PROBLEM REQUIREMENTS: Only the lines below, from the one with "makes the tile" through the one with "10. Weighing: one", are to be written out, exactly.

[Records from a data collection]
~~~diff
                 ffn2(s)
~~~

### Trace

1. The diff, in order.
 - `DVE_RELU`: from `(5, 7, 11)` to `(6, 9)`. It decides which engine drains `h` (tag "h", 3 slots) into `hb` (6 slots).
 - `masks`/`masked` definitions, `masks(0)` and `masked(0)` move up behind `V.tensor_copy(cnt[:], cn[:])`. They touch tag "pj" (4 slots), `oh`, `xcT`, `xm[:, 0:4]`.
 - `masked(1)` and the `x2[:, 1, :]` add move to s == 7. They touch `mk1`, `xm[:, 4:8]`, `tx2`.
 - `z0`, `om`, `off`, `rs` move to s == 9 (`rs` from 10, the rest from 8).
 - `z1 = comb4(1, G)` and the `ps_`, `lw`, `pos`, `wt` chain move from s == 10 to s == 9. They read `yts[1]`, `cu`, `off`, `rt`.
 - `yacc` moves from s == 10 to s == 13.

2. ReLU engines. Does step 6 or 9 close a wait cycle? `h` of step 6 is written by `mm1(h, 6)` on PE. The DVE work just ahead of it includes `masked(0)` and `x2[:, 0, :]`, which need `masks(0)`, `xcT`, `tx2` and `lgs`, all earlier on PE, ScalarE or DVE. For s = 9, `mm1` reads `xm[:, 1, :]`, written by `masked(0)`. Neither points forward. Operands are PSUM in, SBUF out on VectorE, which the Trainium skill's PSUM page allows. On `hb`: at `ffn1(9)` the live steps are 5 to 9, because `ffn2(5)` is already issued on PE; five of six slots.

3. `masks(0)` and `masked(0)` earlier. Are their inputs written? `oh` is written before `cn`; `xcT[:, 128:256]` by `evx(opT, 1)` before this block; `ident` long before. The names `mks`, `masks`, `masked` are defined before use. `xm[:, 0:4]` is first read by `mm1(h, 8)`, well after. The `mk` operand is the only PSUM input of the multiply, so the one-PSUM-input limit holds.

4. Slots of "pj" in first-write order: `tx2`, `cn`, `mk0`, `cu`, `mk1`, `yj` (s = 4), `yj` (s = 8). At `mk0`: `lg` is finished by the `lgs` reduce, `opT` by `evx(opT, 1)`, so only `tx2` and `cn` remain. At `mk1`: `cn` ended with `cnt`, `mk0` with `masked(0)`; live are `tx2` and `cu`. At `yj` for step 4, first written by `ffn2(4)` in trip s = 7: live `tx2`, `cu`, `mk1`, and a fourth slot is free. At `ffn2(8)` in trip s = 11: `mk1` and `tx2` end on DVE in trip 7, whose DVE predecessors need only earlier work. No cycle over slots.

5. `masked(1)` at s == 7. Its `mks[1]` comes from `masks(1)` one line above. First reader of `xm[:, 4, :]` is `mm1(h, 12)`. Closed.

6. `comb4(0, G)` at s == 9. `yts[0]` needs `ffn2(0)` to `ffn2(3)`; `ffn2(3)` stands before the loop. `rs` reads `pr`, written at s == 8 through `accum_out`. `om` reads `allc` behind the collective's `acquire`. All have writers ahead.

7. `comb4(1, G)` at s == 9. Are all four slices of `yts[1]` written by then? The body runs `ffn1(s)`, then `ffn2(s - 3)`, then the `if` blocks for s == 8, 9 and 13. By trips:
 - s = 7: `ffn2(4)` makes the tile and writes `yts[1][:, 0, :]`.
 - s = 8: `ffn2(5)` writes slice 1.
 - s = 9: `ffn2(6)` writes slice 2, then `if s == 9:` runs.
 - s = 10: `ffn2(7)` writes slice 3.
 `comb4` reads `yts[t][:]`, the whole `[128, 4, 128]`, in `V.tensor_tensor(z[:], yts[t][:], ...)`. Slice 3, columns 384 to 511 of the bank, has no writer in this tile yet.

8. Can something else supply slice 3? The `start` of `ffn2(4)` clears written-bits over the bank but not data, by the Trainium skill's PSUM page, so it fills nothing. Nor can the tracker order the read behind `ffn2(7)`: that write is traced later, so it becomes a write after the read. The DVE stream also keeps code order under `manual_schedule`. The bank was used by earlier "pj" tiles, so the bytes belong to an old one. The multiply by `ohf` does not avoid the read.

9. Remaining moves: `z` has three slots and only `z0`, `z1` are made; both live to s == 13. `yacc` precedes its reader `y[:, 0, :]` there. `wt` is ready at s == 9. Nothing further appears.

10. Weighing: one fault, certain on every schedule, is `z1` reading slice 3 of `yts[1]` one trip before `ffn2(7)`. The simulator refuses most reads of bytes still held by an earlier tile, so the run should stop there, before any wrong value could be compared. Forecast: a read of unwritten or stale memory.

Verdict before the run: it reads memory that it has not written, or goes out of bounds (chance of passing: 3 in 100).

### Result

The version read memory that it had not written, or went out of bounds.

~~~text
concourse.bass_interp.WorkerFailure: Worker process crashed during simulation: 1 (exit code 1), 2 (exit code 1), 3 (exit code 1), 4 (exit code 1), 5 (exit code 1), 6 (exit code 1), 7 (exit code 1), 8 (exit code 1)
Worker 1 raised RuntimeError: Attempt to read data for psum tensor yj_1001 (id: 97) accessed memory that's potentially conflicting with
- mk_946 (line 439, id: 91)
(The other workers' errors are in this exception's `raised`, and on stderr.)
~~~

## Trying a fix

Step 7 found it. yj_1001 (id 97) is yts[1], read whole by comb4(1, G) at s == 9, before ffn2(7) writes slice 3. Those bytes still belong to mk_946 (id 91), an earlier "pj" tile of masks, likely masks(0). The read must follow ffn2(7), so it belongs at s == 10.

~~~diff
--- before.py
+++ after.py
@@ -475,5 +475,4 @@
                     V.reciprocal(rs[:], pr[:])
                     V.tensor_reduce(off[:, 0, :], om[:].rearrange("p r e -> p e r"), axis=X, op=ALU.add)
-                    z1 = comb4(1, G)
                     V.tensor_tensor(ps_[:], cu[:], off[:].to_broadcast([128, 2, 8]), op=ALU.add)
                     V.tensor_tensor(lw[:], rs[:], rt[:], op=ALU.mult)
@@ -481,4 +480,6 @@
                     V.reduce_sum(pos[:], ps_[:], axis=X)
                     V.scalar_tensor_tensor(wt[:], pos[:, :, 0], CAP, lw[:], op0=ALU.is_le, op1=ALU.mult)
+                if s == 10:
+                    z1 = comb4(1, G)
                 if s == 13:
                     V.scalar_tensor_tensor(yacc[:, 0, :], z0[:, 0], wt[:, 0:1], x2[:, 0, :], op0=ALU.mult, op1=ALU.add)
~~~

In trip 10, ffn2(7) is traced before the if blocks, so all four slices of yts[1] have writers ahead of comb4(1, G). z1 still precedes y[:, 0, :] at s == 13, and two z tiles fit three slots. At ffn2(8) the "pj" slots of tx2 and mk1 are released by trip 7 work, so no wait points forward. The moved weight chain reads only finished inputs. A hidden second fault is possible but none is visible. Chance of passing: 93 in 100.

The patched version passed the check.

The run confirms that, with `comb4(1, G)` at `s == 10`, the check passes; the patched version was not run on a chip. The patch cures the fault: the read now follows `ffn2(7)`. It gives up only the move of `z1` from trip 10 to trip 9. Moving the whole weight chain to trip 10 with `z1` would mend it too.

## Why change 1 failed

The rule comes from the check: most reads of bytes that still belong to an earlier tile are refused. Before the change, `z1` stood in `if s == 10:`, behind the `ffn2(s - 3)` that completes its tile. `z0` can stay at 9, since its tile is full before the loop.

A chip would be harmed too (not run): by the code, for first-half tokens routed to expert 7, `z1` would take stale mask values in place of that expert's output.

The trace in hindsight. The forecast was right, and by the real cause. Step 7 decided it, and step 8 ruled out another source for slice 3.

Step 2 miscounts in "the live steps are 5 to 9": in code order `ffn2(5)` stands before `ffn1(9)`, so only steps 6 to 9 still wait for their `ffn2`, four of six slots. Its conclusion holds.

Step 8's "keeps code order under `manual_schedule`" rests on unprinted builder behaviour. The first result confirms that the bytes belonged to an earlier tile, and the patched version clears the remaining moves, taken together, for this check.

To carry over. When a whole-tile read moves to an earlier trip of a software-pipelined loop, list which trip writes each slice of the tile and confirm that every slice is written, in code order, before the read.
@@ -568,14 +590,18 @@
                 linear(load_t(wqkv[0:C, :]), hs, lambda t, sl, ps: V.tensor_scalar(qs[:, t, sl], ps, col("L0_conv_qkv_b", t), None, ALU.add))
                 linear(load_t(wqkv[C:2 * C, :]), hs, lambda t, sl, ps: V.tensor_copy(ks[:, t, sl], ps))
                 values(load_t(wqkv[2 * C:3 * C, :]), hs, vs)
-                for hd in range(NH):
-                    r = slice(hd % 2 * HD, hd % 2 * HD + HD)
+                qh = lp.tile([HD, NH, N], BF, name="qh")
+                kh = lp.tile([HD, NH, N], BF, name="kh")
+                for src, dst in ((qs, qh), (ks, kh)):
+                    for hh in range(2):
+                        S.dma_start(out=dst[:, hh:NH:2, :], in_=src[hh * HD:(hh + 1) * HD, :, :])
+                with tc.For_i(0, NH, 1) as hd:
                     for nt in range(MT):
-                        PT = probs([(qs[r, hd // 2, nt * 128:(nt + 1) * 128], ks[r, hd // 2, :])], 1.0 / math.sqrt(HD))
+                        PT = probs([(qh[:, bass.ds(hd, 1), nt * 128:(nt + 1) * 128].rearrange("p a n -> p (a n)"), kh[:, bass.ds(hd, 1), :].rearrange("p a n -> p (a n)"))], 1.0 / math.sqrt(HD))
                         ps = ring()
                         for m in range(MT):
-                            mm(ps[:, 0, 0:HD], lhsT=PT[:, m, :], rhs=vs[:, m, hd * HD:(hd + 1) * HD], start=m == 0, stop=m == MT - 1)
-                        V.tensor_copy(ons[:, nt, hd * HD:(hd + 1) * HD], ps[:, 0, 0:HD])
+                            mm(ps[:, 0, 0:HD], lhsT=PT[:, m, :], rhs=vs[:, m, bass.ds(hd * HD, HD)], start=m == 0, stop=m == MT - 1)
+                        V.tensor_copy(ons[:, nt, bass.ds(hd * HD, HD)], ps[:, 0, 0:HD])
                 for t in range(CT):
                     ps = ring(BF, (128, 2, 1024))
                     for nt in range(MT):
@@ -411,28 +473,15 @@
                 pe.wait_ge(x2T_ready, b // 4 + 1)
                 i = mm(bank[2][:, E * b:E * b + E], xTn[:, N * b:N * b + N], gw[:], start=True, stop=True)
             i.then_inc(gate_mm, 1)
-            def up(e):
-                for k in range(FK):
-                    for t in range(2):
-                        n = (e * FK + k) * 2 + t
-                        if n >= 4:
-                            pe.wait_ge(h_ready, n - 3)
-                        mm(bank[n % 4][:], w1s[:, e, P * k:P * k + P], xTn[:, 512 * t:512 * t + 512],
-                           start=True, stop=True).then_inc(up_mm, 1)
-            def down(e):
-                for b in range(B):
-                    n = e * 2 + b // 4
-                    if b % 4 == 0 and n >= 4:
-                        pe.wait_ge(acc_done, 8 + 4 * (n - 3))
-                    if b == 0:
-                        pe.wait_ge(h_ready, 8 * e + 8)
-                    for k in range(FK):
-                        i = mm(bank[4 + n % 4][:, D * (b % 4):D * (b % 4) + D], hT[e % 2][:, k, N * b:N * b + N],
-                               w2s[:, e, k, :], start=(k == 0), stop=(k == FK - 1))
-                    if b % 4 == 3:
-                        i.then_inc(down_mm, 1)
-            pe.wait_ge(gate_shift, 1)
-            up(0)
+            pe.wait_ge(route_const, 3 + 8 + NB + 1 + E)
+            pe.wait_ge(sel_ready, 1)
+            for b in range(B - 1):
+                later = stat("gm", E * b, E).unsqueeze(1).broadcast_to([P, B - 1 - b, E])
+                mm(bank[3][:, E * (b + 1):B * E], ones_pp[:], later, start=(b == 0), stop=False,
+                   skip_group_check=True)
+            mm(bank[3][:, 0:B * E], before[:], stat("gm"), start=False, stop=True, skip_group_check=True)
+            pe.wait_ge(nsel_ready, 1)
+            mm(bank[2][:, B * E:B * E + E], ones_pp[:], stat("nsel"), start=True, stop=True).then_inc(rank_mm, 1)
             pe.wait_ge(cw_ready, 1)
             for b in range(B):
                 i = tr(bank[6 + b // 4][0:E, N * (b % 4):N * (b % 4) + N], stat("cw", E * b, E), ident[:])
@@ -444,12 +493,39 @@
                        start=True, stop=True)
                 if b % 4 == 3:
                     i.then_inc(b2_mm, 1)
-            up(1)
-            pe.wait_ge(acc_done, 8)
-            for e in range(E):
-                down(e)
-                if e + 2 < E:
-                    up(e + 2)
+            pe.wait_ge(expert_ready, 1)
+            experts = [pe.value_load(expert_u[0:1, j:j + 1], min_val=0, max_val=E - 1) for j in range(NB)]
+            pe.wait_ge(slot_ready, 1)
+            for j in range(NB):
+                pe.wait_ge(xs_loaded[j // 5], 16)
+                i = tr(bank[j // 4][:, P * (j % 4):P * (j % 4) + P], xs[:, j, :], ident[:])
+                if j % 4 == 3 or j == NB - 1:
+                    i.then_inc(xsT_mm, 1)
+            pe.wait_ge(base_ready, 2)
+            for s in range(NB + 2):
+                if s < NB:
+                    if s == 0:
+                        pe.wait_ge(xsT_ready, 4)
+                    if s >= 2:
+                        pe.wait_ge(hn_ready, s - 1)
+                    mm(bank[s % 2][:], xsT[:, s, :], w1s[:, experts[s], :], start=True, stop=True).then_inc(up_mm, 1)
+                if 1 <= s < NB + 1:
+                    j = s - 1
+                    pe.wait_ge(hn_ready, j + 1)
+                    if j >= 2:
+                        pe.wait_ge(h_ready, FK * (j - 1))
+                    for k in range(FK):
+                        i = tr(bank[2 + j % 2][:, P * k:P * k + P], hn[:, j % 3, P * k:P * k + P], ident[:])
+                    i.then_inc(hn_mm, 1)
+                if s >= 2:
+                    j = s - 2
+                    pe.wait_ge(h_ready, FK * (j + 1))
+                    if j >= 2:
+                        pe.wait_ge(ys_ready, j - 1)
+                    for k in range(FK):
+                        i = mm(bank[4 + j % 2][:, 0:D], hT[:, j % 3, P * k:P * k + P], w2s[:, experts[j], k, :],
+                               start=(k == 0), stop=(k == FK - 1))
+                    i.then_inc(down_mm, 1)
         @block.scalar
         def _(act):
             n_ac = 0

OUTPUT BELOW:
 - s = 7: `ffn2(4)` makes the tile and writes `yts[1][:, 0, :]`.
 - s = 8: `ffn2(5)` writes slice 1.
 - s = 9: `ffn2(6)` writes slice 2, then `if s == 9:` runs.
 - s = 10: `ffn2(7)` writes slice 3.
 `comb4` reads `yts[t][:]`, the whole `[128, 4, 128]`, in `V.tensor_tensor(z[:], yts[t][:], ...)`. Slice 3, columns 384 to 511 of the bank, has no writer in this tile yet.

8. Can something else supply slice 3? The `start` of `ffn2(4)` clears written-bits over the bank but not data, by the Trainium skill's PSUM page, so it fills nothing. Nor can the tracker order the read behind `ffn2(7)`: that write is traced later, so it becomes a write after the read. The DVE stream also keeps code order under `manual_schedule`. The bank was used by earlier "pj" tiles, so the bytes belong to an old one. The multiply by `ohf` does not avoid the read.

9. Remaining moves: `z` has three slots and only `z0`, `z1` are made; both live to s == 13. `yacc` precedes its reader `y[:, 0, :]` there. `wt` is ready at s == 9. Nothing further appears.

10. Weighing: one fault, certain on every schedule, is `z1` reading slice 3 of `yts[1]` one trip before `ffn2(7)`. The simulator refuses most reads of bytes still held by an earlier tile, so the run should stop there, before any wrong value could be compared. Forecast: a read of unwritten or stale memory.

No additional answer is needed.